**PROMPT:** Transcribe all records verbatim.

[Saved entries]
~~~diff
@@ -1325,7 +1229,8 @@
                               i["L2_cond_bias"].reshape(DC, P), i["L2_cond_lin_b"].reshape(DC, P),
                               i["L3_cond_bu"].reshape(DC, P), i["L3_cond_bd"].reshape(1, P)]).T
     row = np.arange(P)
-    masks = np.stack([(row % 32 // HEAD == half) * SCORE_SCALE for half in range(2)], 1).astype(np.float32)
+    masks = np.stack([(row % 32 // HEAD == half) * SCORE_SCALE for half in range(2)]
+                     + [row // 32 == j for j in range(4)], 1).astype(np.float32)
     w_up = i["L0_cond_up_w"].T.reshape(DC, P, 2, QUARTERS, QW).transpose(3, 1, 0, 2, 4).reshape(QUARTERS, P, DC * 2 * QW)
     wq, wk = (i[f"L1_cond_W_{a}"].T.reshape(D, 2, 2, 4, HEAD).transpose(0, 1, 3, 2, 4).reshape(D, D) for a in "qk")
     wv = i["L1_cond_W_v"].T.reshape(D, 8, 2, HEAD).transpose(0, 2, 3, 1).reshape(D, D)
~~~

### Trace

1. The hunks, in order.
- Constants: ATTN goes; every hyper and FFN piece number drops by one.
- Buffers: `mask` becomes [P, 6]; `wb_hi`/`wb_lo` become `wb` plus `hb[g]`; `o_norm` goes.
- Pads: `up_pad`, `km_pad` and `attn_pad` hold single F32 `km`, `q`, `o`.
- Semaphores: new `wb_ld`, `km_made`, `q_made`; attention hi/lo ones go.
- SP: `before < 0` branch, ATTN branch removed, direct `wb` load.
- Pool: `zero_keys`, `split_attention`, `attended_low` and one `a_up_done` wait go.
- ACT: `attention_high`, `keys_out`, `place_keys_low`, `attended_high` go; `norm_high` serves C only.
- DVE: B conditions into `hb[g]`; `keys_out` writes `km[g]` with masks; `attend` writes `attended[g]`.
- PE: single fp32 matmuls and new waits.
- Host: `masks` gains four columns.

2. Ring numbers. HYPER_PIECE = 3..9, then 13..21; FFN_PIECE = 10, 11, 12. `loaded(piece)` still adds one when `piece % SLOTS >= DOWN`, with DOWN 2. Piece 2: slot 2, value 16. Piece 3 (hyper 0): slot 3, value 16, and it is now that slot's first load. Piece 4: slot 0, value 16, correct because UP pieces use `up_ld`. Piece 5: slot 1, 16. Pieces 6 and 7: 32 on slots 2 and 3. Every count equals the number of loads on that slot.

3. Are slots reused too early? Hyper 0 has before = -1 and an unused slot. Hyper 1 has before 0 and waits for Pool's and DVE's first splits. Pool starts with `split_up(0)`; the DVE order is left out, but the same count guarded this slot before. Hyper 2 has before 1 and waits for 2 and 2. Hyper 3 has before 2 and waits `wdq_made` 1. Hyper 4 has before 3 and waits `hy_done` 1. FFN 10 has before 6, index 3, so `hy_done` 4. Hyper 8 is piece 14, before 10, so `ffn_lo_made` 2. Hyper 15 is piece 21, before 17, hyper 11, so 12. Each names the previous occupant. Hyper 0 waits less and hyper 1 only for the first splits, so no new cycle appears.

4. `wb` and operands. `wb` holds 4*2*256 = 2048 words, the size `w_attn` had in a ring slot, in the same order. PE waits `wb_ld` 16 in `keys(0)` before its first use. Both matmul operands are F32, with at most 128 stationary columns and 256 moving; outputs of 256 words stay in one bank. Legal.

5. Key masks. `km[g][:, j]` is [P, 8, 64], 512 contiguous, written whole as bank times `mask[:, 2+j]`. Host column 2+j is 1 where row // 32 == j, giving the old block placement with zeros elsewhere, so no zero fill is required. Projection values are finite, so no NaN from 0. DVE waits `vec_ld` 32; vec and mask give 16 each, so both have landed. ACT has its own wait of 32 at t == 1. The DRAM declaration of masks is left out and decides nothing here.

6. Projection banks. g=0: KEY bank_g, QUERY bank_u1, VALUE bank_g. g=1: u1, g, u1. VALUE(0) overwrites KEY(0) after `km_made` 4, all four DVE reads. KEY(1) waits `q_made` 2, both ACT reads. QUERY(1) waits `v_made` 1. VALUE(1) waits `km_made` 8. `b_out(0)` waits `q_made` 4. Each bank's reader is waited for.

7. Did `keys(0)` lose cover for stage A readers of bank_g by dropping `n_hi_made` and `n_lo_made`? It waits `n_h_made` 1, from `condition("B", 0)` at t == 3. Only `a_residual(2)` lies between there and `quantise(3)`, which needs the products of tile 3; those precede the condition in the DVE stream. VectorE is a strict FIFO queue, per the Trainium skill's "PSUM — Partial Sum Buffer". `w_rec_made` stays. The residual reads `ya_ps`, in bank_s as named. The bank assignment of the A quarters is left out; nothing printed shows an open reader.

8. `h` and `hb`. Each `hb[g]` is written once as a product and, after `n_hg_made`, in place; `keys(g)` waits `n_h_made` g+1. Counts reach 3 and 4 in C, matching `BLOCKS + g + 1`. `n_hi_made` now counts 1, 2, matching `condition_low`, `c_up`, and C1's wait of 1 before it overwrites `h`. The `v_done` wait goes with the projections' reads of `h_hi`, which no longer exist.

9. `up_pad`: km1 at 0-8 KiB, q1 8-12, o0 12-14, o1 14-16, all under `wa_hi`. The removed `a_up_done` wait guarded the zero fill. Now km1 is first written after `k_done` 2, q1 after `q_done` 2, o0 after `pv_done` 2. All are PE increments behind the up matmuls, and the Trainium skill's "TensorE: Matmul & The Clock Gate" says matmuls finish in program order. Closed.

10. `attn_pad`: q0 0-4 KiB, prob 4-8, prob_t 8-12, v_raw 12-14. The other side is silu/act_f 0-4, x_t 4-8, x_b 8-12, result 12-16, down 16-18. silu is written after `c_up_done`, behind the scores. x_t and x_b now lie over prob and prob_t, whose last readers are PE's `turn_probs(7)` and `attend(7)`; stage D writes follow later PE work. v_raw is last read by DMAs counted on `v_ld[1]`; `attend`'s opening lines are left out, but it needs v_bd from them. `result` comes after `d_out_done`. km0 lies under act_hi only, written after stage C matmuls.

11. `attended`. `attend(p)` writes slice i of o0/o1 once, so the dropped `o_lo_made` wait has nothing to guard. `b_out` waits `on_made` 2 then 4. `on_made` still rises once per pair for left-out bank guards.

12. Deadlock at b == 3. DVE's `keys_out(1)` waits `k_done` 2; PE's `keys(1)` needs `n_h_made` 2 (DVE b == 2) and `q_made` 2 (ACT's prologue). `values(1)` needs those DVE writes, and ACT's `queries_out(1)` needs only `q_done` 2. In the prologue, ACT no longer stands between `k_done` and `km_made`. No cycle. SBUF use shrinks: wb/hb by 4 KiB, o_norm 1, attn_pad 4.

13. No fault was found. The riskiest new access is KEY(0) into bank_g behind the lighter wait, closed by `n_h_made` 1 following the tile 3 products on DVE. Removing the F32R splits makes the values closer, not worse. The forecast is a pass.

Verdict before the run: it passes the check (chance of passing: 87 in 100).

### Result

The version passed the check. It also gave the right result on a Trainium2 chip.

**PROBLEM SOLUTION:**
~~~diff
@@ -1325,7 +1229,8 @@
                               i["L2_cond_bias"].reshape(DC, P), i["L2_cond_lin_b"].reshape(DC, P),
                               i["L3_cond_bu"].reshape(DC, P), i["L3_cond_bd"].reshape(1, P)]).T
     row = np.arange(P)
-    masks = np.stack([(row % 32 // HEAD == half) * SCORE_SCALE for half in range(2)], 1).astype(np.float32)
+    masks = np.stack([(row % 32 // HEAD == half) * SCORE_SCALE for half in range(2)]
+                     + [row // 32 == j for j in range(4)], 1).astype(np.float32)
     w_up = i["L0_cond_up_w"].T.reshape(DC, P, 2, QUARTERS, QW).transpose(3, 1, 0, 2, 4).reshape(QUARTERS, P, DC * 2 * QW)
     wq, wk = (i[f"L1_cond_W_{a}"].T.reshape(D, 2, 2, 4, HEAD).transpose(0, 1, 3, 2, 4).reshape(D, D) for a in "qk")
     wv = i["L1_cond_W_v"].T.reshape(D, 8, 2, HEAD).transpose(0, 2, 3, 1).reshape(D, D)
~~~

### Trace

1. The hunks, in order.
- Constants: ATTN goes; every hyper and FFN piece number drops by one.
- Buffers: `mask` becomes [P, 6]; `wb_hi`/`wb_lo` become `wb` plus `hb[g]`; `o_norm` goes.
- Pads: `up_pad`, `km_pad` and `attn_pad` hold single F32 `km`, `q`, `o`.
- Semaphores: new `wb_ld`, `km_made`, `q_made`; attention hi/lo ones go.
- SP: `before < 0` branch, ATTN branch removed, direct `wb` load.
- Pool: `zero_keys`, `split_attention`, `attended_low` and one `a_up_done` wait go.
- ACT: `attention_high`, `keys_out`, `place_keys_low`, `attended_high` go; `norm_high` serves C only.
- DVE: B conditions into `hb[g]`; `keys_out` writes `km[g]` with masks; `attend` writes `attended[g]`.
- PE: single fp32 matmuls and new waits.
- Host: `masks` gains four columns.

2. Ring numbers. HYPER_PIECE = 3..9, then 13..21; FFN_PIECE = 10, 11, 12. `loaded(piece)` still adds one when `piece % SLOTS >= DOWN`, with DOWN 2. Piece 2: slot 2, value 16. Piece 3 (hyper 0): slot 3, value 16, and it is now that slot's first load. Piece 4: slot 0, value 16, correct because UP pieces use `up_ld`. Piece 5: slot 1, 16. Pieces 6 and 7: 32 on slots 2 and 3. Every count equals the number of loads on that slot.

3. Are slots reused too early? Hyper 0 has before = -1 and an unused slot. Hyper 1 has before 0 and waits for Pool's and DVE's first splits. Pool starts with `split_up(0)`; the DVE order is left out, but the same count guarded this slot before. Hyper 2 has before 1 and waits for 2 and 2. Hyper 3 has before 2 and waits `wdq_made` 1. Hyper 4 has before 3 and waits `hy_done` 1. FFN 10 has before 6, index 3, so `hy_done` 4. Hyper 8 is piece 14, before 10, so `ffn_lo_made` 2. Hyper 15 is piece 21, before 17, hyper 11, so 12. Each names the previous occupant. Hyper 0 waits less and hyper 1 only for the first splits, so no new cycle appears.

4. `wb` and operands. `wb` holds 4*2*256 = 2048 words, the size `w_attn` had in a ring slot, in the same order. PE waits `wb_ld` 16 in `keys(0)` before its first use. Both matmul operands are F32, with at most 128 stationary columns and 256 moving; outputs of 256 words stay in one bank. Legal.

5. Key masks. `km[g][:, j]` is [P, 8, 64], 512 contiguous, written whole as bank times `mask[:, 2+j]`. Host column 2+j is 1 where row // 32 == j, giving the old block placement with zeros elsewhere, so no zero fill is required. Projection values are finite, so no NaN from 0. DVE waits `vec_ld` 32; vec and mask give 16 each, so both have landed. ACT has its own wait of 32 at t == 1. The DRAM declaration of masks is left out and decides nothing here.

6. Projection banks. g=0: KEY bank_g, QUERY bank_u1, VALUE bank_g. g=1: u1, g, u1. VALUE(0) overwrites KEY(0) after `km_made` 4, all four DVE reads. KEY(1) waits `q_made` 2, both ACT reads. QUERY(1) waits `v_made` 1. VALUE(1) waits `km_made` 8. `b_out(0)` waits `q_made` 4. Each bank's reader is waited for.

7. Did `keys(0)` lose cover for stage A readers of bank_g by dropping `n_hi_made` and `n_lo_made`? It waits `n_h_made` 1, from `condition("B", 0)` at t == 3. Only `a_residual(2)` lies between there and `quantise(3)`, which needs the products of tile 3; those precede the condition in the DVE stream. VectorE is a strict FIFO queue, per the Trainium skill's "PSUM — Partial Sum Buffer". `w_rec_made` stays. The residual reads `ya_ps`, in bank_s as named. The bank assignment of the A quarters is left out; nothing printed shows an open reader.

8. `h` and `hb`. Each `hb[g]` is written once as a product and, after `n_hg_made`, in place; `keys(g)` waits `n_h_made` g+1. Counts reach 3 and 4 in C, matching `BLOCKS + g + 1`. `n_hi_made` now counts 1, 2, matching `condition_low`, `c_up`, and C1's wait of 1 before it overwrites `h`. The `v_done` wait goes with the projections' reads of `h_hi`, which no longer exist.

9. `up_pad`: km1 at 0-8 KiB, q1 8-12, o0 12-14, o1 14-16, all under `wa_hi`. The removed `a_up_done` wait guarded the zero fill. Now km1 is first written after `k_done` 2, q1 after `q_done` 2, o0 after `pv_done` 2. All are PE increments behind the up matmuls, and the Trainium skill's "TensorE: Matmul & The Clock Gate" says matmuls finish in program order. Closed.

10. `attn_pad`: q0 0-4 KiB, prob 4-8, prob_t 8-12, v_raw 12-14. The other side is silu/act_f 0-4, x_t 4-8, x_b 8-12, result 12-16, down 16-18. silu is written after `c_up_done`, behind the scores. x_t and x_b now lie over prob and prob_t, whose last readers are PE's `turn_probs(7)` and `attend(7)`; stage D writes follow later PE work. v_raw is last read by DMAs counted on `v_ld[1]`; `attend`'s opening lines are left out, but it needs v_bd from them. `result` comes after `d_out_done`. km0 lies under act_hi only, written after stage C matmuls.

11. `attended`. `attend(p)` writes slice i of o0/o1 once, so the dropped `o_lo_made` wait has nothing to guard. `b_out` waits `on_made` 2 then 4. `on_made` still rises once per pair for left-out bank guards.

12. Deadlock at b == 3. DVE's `keys_out(1)` waits `k_done` 2; PE's `keys(1)` needs `n_h_made` 2 (DVE b == 2) and `q_made` 2 (ACT's prologue). `values(1)` needs those DVE writes, and ACT's `queries_out(1)` needs only `q_done` 2. In the prologue, ACT no longer stands between `k_done` and `km_made`. No cycle. SBUF use shrinks: wb/hb by 4 KiB, o_norm 1, attn_pad 4.

13. No fault was found. The riskiest new access is KEY(0) into bank_g behind the lighter wait, closed by `n_h_made` 1 following the tile 3 products on DVE. Removing the F32R splits makes the values closer, not worse. The forecast is a pass.

Verdict before the run: it passes the check (chance of passing: 87 in 100).

### Result

The version passed the check. It also gave the right result on a Trainium2 chip.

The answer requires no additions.